Apparently the Wii operating system keeps its digital signature keys in this protected memory, and once the digital signatures were found it was possible to sign and run homebrew code on the Wii.

It is not clear to me whether the attack is a per-machine attack or a break-once-run-everywhere attack.

Searching for old web pages: The Wayback machine is cool!

I was searching for information on LINJ, a Lisp language that compiles into human-readable Java code. Unfortunately, the LINJ web site http://www.evaluator.pt/linj.html, is currently offline.

Luckily, it turned out that the Internet Archive Wayback machine had cached both that page, and the download files that that page had pointed to. Very cool!

Similarly, I was looking for the source to the Windows CE port of Quake 3, and found that the project’s web site http://www.noctemware.com/q3ce.html had been abandoned and taken over by spammers. Luckily the Wayback machine had cached both the original web page and the downloads.

Let this be a lesson to you aspiring open source developers out there: It’s better to store small open-source projects in a large “won’t-ever-go-away” source repository like SourceForge or Google Code than to use your own vanity domain hosting. Of course, even using a large popular repository is not failure-proof. Some large code repositories from the early days of the Internet, like DEC’s ftp site, have gone away after their owning company was bought by another company. Perhaps some sort of distributed system of discoverable git repositories is the answer.

In the case of Quake 3 for Windows CE, I’ve contacted the author, Christien Rioux, and with his kind permission I’ve set up a code.google.com project so that other people can more easily find the sources (and binaries): http://code.google.com/p/q3ce .

Why the Farmers won

I’ve been thinking about Lisp lately. A powerful language, with many excellent features, but not hugely successful. And I thought of one reason why:

The excellent book Guns, Germs and Steel hypothesizes that agriculture displaced hunting and gathering because people who practiced agriculture stayed in one place, and were able to have one child per year, as opposed to the hunter- gatherers, who had to wait until their children were old enough to walk before having another child. This reproductive rate difference was amplified by the ability for a given unit of land to support more farmers than hunters. As a result, agriculture displaced hunting even though individual hunters were far healthier (as seen by their skeleton height) than the farmers that displaced them.

So it is possible for a poorer technology to displace a better one, if it has compensating advantages. And I think that’s what’s hit Lisp. C and Java, which are each less powerful and more wordy than Lisp, are more successful for reasons other than power and brevity. Perhaps because both languages allow lots of reusable code to be written by ordinary programmers. Maybe Lispers are like healthy hunters, being displaced by hordes of sickly farmers.
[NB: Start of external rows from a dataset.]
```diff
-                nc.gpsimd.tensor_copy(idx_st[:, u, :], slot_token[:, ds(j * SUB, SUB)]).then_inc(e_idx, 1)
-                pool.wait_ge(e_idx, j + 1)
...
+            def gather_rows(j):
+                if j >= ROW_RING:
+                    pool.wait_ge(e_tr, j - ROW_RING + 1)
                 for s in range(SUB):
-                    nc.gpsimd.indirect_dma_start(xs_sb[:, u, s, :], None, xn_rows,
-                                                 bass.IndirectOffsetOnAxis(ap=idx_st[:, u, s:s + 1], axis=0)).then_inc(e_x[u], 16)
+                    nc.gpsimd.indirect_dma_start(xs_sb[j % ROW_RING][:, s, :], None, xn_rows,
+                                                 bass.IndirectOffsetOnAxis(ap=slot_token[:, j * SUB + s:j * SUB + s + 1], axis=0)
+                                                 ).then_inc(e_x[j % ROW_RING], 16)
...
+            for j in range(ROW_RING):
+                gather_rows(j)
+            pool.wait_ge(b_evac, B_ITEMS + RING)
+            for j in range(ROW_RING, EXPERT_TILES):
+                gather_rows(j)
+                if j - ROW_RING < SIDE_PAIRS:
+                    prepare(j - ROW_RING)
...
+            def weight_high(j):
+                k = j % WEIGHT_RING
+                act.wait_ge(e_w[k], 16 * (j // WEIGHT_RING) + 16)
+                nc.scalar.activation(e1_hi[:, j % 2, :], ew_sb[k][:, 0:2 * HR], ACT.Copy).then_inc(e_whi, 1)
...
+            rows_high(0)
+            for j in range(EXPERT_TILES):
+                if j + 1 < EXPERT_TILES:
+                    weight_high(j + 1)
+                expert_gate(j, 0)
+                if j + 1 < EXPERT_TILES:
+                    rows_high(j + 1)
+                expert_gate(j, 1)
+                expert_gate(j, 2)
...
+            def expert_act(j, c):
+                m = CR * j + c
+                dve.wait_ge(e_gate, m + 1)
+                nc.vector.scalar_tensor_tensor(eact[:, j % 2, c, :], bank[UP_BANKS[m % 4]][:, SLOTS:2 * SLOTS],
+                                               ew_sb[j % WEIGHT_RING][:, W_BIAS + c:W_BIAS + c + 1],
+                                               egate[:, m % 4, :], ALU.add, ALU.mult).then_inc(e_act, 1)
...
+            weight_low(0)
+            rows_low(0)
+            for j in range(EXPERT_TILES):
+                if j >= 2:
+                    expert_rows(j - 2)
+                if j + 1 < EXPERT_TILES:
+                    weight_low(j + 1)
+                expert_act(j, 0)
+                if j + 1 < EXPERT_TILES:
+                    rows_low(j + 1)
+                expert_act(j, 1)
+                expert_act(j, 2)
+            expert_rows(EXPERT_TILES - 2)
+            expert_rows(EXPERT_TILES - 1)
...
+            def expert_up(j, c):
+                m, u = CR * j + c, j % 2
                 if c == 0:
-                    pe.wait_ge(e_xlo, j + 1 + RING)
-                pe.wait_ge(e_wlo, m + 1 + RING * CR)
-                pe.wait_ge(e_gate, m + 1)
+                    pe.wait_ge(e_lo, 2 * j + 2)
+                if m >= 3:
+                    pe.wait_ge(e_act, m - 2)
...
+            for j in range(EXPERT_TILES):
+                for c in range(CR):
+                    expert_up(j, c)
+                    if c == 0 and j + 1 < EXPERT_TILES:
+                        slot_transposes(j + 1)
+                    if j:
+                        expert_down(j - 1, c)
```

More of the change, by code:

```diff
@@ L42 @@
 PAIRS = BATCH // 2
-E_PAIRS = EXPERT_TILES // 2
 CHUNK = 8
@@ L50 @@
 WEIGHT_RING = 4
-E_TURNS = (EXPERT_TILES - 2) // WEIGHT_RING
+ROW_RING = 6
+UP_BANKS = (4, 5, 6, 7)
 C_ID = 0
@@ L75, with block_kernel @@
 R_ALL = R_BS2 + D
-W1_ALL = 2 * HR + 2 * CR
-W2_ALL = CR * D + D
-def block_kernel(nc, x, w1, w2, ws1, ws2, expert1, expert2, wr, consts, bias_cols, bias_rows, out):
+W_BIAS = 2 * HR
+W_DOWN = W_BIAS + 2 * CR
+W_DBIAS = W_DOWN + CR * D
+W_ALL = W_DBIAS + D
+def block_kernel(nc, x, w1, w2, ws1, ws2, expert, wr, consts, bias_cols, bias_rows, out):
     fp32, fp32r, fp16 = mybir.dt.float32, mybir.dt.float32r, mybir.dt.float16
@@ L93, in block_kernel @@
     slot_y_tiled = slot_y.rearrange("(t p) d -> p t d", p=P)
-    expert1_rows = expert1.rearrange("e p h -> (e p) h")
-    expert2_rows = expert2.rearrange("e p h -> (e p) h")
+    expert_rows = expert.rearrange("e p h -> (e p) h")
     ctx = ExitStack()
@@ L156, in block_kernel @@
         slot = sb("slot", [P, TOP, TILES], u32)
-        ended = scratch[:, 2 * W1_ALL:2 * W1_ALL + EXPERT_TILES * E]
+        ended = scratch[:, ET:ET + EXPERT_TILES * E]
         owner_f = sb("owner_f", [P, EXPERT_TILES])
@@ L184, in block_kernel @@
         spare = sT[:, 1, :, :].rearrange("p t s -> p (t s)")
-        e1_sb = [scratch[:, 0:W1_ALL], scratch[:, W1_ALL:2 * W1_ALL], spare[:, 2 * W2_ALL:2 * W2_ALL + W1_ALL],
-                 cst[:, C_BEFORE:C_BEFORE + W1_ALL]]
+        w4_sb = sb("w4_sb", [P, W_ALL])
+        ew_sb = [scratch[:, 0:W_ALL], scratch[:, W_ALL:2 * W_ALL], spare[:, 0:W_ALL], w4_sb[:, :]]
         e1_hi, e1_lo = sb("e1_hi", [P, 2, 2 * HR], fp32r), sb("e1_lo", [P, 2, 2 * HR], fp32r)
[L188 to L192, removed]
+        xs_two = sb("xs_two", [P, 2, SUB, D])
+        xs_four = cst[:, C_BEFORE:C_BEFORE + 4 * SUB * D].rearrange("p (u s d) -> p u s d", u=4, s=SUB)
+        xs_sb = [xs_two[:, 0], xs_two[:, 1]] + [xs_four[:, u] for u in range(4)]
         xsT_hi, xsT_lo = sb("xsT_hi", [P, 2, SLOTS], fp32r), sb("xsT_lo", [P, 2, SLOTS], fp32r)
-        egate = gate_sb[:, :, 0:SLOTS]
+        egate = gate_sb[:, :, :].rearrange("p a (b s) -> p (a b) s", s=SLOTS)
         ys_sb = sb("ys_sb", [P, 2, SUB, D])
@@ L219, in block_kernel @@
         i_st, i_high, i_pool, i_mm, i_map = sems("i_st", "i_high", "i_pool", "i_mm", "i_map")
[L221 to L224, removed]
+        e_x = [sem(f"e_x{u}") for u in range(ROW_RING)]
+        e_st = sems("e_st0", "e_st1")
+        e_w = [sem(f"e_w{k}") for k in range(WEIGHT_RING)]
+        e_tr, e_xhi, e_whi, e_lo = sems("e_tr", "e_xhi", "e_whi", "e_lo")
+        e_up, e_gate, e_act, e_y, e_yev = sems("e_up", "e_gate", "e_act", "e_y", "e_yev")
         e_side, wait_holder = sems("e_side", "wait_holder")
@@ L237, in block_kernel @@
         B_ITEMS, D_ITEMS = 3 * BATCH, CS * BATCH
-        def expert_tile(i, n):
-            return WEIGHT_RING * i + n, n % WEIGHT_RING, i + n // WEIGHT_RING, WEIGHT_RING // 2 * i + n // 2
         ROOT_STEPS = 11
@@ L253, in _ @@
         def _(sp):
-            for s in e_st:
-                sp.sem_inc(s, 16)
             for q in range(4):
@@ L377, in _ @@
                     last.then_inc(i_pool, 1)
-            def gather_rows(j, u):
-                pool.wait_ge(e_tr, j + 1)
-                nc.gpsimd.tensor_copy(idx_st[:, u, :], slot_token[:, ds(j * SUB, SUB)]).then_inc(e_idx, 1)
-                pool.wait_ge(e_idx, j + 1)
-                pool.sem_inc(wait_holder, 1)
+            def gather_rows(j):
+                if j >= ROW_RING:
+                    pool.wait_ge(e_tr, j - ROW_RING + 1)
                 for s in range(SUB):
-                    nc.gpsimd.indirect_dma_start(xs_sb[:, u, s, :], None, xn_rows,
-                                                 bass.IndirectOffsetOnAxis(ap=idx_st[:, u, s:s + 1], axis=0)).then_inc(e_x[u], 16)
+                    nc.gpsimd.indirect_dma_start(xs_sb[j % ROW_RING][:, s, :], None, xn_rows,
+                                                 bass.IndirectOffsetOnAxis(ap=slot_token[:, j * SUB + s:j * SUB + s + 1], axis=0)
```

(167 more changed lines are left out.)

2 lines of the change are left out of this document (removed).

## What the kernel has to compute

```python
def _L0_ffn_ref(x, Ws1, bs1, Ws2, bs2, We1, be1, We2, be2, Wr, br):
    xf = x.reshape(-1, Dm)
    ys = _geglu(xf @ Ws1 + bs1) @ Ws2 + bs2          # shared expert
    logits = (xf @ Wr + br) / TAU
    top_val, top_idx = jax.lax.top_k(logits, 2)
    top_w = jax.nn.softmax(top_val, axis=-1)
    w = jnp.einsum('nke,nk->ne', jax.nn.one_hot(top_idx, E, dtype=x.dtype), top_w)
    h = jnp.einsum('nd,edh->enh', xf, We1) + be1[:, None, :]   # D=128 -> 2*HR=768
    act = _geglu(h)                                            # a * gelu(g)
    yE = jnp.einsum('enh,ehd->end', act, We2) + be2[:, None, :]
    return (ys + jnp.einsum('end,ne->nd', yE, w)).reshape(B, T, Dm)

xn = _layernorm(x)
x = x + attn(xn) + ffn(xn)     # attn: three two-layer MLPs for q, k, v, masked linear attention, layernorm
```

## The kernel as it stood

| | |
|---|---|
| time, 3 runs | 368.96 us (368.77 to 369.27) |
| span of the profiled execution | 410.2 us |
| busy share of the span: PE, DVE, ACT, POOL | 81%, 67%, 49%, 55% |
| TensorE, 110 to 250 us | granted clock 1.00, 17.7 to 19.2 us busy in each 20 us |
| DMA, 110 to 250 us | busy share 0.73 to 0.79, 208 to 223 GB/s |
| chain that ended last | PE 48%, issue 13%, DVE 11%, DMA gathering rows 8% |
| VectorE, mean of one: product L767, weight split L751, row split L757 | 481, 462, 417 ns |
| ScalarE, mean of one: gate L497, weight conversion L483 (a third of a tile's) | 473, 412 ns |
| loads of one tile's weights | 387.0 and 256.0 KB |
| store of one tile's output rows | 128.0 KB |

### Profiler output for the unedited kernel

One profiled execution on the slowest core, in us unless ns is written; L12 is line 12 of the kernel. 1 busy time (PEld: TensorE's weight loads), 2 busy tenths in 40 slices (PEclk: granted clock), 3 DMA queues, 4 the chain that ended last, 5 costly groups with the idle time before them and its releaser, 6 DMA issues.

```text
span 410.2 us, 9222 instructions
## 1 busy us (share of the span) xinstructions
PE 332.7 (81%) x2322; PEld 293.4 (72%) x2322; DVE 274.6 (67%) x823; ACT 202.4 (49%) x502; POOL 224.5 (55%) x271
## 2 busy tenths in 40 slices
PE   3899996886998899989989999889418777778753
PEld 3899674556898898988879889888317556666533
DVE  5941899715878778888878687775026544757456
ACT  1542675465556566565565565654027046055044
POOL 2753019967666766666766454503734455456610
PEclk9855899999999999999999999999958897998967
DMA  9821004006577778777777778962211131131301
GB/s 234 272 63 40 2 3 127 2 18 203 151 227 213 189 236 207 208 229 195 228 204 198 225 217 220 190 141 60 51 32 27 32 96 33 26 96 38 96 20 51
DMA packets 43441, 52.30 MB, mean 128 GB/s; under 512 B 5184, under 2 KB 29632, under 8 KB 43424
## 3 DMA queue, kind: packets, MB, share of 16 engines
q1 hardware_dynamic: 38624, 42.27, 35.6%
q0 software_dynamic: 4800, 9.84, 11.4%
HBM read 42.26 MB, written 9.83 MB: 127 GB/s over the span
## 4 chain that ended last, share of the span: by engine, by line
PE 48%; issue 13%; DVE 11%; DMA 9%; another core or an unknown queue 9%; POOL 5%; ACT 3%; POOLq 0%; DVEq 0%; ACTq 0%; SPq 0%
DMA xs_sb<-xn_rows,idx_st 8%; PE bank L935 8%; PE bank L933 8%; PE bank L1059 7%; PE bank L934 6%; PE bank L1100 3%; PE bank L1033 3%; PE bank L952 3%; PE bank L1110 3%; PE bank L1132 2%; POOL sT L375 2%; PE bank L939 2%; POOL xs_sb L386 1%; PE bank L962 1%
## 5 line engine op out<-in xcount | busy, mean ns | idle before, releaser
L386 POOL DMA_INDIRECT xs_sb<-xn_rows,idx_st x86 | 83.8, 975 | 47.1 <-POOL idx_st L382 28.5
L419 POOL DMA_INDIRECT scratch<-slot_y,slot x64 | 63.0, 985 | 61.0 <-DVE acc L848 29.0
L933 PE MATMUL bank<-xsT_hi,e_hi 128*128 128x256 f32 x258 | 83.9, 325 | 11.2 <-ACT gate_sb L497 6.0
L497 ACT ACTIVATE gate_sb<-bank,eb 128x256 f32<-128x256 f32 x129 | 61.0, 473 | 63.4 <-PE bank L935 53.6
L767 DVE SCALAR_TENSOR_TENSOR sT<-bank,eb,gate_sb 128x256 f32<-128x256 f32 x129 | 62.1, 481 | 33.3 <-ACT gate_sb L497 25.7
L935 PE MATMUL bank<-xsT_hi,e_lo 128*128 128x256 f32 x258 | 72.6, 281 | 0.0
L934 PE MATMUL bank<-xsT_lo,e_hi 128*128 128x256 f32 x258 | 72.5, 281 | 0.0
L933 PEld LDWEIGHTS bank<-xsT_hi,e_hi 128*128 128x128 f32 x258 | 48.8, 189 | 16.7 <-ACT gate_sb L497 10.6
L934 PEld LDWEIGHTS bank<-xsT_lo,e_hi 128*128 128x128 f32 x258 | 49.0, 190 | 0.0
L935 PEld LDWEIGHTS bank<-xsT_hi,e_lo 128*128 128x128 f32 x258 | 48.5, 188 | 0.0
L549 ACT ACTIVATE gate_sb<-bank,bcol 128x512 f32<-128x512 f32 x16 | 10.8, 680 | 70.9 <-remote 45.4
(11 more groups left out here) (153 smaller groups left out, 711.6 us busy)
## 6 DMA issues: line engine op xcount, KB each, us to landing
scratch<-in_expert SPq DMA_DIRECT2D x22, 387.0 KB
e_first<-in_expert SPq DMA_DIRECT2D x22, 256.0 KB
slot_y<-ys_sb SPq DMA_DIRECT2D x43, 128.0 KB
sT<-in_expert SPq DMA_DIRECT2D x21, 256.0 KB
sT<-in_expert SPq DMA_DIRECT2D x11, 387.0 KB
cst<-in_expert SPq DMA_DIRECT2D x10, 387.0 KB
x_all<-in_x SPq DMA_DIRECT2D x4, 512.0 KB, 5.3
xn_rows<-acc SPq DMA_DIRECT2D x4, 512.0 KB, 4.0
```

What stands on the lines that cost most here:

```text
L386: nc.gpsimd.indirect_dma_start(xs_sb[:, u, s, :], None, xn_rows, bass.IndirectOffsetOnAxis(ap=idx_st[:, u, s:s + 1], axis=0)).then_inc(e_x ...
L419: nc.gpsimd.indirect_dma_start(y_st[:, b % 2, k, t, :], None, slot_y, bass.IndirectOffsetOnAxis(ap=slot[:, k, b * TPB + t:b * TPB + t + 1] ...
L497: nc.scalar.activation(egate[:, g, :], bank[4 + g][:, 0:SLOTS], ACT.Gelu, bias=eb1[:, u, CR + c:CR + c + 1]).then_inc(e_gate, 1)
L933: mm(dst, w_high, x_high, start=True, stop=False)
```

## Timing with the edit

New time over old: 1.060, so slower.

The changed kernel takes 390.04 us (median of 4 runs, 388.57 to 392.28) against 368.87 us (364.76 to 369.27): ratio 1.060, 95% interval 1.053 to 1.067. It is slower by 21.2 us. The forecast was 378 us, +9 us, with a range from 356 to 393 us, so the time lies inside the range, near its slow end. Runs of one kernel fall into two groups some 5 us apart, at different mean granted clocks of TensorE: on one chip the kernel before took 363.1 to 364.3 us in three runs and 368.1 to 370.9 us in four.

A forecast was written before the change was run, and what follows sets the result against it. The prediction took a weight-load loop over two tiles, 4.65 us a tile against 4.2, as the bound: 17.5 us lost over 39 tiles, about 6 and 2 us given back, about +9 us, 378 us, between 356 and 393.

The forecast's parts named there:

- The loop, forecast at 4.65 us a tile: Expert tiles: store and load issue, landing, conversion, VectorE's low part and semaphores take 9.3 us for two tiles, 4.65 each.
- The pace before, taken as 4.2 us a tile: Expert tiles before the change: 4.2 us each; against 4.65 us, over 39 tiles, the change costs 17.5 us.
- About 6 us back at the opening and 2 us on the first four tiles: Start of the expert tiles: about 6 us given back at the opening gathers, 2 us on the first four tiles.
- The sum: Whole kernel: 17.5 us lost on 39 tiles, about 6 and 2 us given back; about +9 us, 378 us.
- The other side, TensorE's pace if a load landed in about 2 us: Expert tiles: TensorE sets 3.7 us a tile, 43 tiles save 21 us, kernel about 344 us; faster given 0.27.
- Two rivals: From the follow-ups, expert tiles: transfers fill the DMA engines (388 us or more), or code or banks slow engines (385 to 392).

Well, no doubt the Lispers will take some comfort in the Java and C programmers being displaced in turn by whatever language next becomes even more successful, just as hunter-gatherers may take pleasure in the trend that farmers are gradually being displaced by urban dwellers. (Come to think of it, Lispers have already seen their original competitor Fortran displaced by C/C++, and in turn much of C++ has been displaced by Java and C#.)

I think something similar is happening in productivity applications, as a generation of not-very-good-but-web-based productivity applications is displacing the Microsoft Office suite. (For example, I am typing this blog entry into a simple and ugly HTML-based web form rather than a beautiful Word document.)